Человек большого роста и немалой нравственной силы, принципиальный до
грубой прямолинейности Александр Вениаминович всю жизнь занимается
исследованием творчества В. Г. Короленко. Через мою маленькую статью о
Владимире Галактионовиче мы познакомились, и в архивах писателя Александр
Вениаминович разыскал запись Короленки о моем рассказе в памятной
редакционной книге за 1912-1921 годы.
Вот эта запись:
"19 сентября 1913 года. "Дети города" Льва Ив. Гумилевского. Недурной
замысел. Азаров и Леночка - дети города, жадные на удовольствия и блеск.
Бедное существование, служба их томят. Он почти сходит с ума, крадет в банке
золото и сыплет перед женой. Выполнение "модернистское" - туманное,
выспренное. "В темном подвале большого города родилась жизнь Азарова.
Непонятной игрой случая выросла и окрепла в длинных коридорах гимназии и,
нелепо сойдя с определенного, гладкого своего пути, бросила 20-тилетнего
юношу в изуродованный гримасой лик (!!) подвального существования..." "Миги
безумия", "извивная красота" - "новые" слова и бледность языка, только
подчеркиваемая вычурами. Кое-что, может быть, и есть. Возвр. автору 20
января 1914 года зак. б.".
В более деликатной форме все это повторялось, вероятно, и в письме
Короленко, к сожалению, не сохранившемся у меня. Цитаты из него я приводил в
своей статье "Памяти В. Г. Короленко", напечатанной в журнале "Саррабис". Но
в ту пору повального увлечения модернистикой критика не дошла до моего
рассудка. Сейчас она для меня только лишнее подтверждение бесплодности
субъективных доводов и необходимости переходить к анализу художественных
произведений на строго научной основе.
Впоследствии вся моя литературная деятельность оказалась посвященной
поискам этой научной основы и установлению объективных законов
художественности. Сорок лет с 1917 по 1957 годы продолжалась работа - от
первой журнальной публикации до последней.
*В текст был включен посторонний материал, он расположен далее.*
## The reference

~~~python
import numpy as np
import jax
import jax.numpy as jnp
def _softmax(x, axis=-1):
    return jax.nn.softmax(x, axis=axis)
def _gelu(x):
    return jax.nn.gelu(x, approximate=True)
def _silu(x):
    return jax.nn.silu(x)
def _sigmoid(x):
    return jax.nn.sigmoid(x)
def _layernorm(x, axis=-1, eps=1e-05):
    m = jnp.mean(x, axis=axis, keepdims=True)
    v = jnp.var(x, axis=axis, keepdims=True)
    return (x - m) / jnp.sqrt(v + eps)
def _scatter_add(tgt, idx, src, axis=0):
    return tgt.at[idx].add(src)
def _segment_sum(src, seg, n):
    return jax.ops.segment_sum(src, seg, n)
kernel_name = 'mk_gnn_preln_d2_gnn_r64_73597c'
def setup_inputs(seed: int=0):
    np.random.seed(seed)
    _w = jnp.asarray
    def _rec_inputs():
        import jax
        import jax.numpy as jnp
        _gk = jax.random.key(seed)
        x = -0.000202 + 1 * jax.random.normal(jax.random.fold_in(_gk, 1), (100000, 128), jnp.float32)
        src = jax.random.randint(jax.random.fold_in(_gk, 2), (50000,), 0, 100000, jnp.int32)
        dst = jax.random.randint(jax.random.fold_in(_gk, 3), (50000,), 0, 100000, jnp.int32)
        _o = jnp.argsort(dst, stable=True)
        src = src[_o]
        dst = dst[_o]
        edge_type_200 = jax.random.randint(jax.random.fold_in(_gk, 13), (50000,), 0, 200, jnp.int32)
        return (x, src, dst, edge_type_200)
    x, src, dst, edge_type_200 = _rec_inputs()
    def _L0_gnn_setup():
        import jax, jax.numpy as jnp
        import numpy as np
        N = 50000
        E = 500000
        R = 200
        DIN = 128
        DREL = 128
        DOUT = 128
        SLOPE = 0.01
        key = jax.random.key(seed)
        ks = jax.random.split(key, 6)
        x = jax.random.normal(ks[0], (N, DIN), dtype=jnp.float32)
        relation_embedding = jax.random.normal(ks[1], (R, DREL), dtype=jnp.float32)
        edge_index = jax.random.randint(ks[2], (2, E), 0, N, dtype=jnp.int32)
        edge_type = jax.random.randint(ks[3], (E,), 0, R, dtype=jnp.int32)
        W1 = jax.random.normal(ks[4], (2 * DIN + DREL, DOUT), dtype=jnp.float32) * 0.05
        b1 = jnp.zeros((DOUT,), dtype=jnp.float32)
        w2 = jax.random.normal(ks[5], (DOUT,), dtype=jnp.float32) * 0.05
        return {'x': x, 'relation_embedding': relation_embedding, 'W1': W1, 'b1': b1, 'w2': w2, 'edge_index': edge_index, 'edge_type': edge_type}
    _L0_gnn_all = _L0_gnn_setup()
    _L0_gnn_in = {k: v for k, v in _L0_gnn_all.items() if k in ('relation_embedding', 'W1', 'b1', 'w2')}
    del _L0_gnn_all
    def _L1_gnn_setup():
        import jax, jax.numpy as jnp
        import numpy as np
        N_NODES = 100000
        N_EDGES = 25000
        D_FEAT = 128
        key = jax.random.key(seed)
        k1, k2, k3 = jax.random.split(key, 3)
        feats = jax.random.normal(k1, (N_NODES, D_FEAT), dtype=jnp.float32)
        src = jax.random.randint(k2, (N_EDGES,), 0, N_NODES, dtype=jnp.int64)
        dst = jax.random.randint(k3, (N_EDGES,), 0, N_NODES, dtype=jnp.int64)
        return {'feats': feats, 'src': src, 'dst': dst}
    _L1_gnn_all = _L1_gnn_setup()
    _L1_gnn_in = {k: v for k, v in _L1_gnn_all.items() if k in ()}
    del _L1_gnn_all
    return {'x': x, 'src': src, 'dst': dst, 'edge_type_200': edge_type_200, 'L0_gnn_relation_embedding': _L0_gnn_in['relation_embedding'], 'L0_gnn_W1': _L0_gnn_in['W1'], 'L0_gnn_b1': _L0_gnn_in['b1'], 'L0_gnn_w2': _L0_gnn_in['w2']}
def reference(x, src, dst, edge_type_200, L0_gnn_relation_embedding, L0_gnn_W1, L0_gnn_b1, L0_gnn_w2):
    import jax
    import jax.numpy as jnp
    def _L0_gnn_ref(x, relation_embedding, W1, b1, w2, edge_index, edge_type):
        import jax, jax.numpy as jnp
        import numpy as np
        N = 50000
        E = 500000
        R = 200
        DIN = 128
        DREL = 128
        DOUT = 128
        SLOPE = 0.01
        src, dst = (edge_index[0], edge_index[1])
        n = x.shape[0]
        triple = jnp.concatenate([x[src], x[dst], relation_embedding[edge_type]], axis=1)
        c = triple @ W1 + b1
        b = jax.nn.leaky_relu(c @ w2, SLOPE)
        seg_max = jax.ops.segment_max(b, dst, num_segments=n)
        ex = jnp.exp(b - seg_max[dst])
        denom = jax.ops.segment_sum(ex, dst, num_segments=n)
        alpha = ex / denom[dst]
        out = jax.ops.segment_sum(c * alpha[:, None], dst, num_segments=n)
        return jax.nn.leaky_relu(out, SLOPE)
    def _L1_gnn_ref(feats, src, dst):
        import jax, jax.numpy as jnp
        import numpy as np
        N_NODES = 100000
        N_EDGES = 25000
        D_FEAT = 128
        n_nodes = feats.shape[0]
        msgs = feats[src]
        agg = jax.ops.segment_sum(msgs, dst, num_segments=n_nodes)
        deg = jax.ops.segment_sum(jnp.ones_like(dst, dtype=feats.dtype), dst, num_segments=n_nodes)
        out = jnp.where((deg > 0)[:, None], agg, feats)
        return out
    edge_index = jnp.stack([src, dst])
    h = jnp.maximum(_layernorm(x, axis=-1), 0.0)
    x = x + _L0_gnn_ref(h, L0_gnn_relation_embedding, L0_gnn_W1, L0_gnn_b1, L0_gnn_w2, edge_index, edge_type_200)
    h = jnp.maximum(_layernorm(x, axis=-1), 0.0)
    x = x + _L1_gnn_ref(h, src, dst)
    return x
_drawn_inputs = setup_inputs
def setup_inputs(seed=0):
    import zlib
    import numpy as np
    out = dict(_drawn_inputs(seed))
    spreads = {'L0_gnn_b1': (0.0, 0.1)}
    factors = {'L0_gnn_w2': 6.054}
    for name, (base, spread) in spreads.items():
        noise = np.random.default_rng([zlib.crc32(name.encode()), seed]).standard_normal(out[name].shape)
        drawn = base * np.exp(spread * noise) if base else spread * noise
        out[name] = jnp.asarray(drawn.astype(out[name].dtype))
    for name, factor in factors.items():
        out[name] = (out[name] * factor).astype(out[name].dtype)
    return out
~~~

За эти четыре десятилетия я стал понимать, как бывает в литературе
плохо и как бывает хорошо. Я научился писать, я научился чувствовать
"наслаждение, читая произведение человека, умеющего писать". Но в конечном
счете восторжествовал во мне не художник, а критический ум.
Впрочем, не буду объяснять самого себя.
На "заре туманной юности" в дореволюционном "Огоньке" или "Солнце
России" я увидел портрет старого русского малоизвестного писателя Н. Н.
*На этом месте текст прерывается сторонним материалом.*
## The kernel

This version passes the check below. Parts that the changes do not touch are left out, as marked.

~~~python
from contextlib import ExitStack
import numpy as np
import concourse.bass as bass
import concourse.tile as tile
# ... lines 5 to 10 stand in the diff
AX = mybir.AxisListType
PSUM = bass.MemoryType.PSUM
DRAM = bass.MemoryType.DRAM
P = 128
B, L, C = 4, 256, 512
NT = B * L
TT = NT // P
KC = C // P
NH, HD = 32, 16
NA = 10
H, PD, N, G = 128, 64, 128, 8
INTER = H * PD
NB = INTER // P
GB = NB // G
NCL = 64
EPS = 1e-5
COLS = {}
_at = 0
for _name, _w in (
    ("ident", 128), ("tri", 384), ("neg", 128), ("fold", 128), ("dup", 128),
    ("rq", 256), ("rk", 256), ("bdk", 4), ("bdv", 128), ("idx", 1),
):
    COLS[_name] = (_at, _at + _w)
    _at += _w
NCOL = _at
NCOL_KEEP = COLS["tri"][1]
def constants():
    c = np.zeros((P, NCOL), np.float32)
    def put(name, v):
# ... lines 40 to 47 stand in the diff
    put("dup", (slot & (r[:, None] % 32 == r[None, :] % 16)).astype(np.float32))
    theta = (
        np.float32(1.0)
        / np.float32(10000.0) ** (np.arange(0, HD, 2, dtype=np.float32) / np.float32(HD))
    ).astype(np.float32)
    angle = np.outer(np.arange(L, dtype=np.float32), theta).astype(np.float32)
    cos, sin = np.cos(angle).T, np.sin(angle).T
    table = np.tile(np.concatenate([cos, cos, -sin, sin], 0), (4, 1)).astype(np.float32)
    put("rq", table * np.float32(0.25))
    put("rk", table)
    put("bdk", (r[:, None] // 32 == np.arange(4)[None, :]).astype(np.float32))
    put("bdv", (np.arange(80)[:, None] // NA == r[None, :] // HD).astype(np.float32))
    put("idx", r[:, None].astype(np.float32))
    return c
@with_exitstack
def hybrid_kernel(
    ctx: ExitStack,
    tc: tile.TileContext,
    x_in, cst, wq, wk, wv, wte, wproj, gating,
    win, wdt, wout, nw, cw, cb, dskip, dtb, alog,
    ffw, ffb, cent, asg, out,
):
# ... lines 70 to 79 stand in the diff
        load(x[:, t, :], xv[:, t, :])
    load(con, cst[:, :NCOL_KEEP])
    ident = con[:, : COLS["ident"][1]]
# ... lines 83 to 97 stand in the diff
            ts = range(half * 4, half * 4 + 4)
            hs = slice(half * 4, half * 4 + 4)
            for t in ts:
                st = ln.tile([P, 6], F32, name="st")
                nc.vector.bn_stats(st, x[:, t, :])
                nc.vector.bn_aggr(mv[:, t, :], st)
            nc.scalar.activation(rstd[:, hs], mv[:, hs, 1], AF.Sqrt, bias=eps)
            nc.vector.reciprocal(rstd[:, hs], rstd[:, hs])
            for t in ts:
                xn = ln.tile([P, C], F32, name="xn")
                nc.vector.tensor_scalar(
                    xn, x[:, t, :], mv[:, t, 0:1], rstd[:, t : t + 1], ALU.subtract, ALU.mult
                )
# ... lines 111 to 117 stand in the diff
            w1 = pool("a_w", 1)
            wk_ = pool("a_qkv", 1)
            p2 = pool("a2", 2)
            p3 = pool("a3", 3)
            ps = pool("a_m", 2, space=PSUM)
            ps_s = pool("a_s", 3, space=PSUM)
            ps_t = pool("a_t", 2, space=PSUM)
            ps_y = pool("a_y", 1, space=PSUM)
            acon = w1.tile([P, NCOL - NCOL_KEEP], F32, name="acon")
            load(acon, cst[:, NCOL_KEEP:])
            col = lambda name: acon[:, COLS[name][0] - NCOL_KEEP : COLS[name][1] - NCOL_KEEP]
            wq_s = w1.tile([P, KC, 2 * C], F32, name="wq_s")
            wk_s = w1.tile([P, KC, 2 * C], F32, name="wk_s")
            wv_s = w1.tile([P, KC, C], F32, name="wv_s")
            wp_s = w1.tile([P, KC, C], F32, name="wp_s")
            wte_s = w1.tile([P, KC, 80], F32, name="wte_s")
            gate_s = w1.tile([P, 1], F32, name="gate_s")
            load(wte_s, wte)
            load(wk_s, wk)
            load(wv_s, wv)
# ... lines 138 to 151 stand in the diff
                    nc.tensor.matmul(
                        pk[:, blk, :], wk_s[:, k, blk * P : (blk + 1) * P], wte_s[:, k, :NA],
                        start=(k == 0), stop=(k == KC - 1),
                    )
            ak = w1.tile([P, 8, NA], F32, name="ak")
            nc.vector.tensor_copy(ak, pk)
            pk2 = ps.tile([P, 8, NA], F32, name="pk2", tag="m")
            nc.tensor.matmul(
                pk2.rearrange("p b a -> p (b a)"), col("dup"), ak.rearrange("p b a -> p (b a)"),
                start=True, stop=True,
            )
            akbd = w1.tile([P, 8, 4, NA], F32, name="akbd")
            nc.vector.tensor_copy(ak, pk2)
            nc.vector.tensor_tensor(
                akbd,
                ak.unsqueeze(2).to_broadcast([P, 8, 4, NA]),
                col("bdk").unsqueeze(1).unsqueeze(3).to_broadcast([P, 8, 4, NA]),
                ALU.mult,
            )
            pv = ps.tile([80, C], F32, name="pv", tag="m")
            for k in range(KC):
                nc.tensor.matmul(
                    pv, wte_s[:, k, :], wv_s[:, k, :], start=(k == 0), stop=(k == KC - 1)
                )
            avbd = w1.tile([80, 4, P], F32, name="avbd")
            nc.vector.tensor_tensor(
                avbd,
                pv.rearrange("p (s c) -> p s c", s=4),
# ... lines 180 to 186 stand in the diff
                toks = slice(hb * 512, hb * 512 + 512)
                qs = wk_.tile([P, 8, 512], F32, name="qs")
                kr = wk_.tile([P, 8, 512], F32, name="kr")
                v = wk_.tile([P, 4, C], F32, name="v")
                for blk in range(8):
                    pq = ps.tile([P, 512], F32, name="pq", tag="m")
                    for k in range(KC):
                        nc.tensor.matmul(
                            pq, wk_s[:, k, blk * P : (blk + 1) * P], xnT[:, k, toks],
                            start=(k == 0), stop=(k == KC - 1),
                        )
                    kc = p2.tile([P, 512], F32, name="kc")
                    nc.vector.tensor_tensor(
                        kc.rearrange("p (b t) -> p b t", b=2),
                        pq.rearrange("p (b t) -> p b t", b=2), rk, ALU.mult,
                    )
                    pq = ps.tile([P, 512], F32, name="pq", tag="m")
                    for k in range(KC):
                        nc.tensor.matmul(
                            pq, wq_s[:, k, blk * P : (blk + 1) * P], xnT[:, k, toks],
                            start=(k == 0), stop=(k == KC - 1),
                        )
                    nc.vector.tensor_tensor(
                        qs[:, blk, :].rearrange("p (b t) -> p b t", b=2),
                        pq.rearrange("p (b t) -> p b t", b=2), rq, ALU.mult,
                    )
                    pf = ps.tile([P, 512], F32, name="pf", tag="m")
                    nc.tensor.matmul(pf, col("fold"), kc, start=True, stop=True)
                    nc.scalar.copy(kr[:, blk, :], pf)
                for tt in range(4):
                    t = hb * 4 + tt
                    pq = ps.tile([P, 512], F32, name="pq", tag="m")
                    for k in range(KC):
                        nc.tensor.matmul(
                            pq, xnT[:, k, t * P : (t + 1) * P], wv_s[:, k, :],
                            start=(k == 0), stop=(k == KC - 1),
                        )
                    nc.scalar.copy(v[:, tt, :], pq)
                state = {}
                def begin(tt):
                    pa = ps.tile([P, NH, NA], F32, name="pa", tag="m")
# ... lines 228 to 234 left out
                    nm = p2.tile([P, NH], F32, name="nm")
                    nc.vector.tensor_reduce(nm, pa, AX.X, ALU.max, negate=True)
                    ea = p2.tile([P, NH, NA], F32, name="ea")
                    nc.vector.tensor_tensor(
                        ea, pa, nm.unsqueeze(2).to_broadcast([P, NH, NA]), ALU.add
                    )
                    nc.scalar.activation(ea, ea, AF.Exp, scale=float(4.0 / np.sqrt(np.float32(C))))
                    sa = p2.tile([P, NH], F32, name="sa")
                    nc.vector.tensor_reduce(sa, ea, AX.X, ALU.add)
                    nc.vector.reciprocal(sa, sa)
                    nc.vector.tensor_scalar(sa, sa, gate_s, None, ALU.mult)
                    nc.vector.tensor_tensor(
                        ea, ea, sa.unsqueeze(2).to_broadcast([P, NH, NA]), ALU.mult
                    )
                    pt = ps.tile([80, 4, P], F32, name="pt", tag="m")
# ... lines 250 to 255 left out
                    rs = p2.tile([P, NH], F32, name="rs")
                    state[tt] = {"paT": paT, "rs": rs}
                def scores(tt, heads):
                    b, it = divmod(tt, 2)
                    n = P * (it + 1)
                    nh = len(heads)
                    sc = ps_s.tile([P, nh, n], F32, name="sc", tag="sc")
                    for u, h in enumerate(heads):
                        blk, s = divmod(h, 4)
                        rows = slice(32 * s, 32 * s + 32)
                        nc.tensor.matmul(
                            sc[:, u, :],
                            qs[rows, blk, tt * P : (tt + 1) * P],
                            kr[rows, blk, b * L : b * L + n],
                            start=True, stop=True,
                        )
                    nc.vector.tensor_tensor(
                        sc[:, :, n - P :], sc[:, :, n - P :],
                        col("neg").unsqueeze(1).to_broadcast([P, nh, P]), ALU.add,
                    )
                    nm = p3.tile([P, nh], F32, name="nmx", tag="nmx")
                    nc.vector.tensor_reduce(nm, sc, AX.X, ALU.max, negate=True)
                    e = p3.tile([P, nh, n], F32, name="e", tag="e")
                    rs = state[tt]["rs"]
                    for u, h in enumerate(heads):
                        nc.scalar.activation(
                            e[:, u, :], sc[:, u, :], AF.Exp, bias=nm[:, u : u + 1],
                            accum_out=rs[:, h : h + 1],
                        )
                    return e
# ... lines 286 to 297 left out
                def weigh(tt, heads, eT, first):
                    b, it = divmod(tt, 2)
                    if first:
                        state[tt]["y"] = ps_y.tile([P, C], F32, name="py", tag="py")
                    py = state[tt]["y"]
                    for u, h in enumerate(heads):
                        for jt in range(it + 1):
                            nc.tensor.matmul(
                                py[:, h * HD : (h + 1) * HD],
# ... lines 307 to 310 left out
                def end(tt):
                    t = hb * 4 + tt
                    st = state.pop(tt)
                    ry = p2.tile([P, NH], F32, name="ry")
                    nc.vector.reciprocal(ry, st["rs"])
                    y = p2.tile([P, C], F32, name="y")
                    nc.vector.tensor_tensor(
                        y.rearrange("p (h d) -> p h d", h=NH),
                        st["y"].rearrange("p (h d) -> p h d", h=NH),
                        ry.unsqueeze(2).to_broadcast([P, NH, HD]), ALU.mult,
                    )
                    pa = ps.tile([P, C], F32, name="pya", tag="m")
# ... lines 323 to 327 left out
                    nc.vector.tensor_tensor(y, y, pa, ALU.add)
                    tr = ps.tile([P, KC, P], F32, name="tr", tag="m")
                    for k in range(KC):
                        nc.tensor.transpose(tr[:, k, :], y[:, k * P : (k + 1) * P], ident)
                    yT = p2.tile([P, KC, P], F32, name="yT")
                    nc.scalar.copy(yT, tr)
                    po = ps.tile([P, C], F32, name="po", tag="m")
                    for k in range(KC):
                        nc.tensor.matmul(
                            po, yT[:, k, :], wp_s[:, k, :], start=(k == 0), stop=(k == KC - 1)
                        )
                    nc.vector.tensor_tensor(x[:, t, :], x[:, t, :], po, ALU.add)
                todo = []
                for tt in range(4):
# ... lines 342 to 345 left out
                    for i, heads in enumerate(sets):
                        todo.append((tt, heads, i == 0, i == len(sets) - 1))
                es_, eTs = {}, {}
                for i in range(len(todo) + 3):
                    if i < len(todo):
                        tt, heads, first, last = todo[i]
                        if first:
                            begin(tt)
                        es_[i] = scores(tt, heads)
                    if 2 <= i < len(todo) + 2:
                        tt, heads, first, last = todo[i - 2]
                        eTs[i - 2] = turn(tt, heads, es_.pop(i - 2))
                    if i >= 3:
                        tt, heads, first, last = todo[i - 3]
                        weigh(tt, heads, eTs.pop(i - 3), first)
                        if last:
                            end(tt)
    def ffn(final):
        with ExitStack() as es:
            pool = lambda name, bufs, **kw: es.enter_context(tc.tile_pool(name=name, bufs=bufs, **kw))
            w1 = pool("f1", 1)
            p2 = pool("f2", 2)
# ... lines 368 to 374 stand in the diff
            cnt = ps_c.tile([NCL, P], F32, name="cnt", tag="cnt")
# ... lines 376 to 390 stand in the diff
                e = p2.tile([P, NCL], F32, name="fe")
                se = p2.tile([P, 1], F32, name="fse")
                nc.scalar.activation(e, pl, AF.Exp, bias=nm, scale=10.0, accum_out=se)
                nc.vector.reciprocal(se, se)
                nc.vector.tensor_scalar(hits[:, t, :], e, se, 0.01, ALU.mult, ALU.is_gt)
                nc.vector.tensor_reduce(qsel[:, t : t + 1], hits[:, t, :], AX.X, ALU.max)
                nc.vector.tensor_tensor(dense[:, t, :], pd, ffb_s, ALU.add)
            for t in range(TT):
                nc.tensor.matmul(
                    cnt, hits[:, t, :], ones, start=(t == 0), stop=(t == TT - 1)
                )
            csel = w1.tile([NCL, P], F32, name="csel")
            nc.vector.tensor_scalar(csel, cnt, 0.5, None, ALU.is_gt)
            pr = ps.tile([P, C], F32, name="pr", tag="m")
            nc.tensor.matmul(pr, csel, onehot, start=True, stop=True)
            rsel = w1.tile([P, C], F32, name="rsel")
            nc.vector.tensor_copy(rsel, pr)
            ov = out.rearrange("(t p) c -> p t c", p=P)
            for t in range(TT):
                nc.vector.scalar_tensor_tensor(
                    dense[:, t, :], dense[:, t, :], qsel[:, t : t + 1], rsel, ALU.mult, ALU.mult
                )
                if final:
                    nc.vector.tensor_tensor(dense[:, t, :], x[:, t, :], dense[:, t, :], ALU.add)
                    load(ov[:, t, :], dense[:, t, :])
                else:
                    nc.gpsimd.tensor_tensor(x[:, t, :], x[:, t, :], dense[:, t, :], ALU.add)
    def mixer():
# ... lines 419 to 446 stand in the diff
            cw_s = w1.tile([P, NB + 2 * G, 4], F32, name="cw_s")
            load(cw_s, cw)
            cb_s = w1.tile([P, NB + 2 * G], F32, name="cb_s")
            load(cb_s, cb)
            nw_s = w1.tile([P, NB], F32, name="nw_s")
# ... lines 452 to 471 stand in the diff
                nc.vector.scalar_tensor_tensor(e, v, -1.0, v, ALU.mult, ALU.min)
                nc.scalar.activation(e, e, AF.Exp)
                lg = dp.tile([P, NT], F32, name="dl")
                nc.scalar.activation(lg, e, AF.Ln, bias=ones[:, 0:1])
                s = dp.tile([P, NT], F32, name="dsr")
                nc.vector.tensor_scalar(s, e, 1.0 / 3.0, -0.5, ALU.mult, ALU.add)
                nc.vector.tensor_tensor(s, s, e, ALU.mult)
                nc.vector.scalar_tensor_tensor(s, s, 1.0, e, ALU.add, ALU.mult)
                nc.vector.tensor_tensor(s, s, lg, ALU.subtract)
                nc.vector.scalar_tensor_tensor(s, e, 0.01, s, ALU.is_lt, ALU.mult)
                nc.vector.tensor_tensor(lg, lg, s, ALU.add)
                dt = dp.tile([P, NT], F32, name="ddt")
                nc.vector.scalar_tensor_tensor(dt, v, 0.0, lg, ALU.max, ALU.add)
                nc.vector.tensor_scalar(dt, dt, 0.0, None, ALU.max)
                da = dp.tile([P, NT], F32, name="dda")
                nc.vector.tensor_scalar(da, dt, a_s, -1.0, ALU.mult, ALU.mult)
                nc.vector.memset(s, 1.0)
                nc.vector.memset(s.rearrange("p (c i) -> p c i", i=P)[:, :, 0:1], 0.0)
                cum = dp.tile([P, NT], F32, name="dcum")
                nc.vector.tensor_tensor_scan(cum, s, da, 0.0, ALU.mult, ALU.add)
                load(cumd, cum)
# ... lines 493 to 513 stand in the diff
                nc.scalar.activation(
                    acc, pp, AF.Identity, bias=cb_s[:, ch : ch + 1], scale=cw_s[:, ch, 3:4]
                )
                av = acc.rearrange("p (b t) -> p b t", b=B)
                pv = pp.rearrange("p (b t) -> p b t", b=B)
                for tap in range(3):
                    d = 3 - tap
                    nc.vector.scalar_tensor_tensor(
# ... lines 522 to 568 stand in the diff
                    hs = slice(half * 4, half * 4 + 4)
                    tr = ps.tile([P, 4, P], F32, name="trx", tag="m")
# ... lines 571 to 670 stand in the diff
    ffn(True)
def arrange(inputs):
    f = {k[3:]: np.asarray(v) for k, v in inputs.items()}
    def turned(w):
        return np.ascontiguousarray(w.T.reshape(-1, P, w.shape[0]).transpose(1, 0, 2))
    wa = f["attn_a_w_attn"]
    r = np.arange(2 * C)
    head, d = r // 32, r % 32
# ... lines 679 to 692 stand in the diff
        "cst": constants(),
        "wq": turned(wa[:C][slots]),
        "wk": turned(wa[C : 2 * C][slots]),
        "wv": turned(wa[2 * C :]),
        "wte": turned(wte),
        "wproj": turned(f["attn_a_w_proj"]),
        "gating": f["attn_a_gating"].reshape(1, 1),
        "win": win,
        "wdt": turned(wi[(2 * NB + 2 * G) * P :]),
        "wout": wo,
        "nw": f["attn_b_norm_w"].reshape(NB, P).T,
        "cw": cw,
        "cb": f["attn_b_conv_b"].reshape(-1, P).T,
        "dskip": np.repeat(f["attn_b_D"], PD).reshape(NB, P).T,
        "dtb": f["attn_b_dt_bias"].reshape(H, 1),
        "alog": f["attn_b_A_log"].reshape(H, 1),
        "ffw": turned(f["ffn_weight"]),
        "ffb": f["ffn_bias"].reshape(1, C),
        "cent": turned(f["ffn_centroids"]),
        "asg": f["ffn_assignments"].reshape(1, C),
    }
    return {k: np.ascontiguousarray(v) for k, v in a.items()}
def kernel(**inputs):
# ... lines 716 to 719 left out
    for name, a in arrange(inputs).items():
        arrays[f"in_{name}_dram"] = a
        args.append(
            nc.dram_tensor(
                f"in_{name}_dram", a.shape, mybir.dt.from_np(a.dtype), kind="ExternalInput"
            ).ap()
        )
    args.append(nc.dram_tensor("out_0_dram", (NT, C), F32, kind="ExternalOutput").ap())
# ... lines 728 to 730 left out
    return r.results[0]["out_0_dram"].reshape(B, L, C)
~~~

Златовратского. Под портретом помещено было его факсимиле: "Служение
искусству, хотя бы в качестве последнего жреца его, идеал всей моей жизни,
который надеюсь нести до могилы, кстати уже весьма близкой".
Это гордое сгеdо старого писателя так поразило меня, что и через 60 лет
я помню его наизусть от слова до слова и провозглашаю как свое собственное.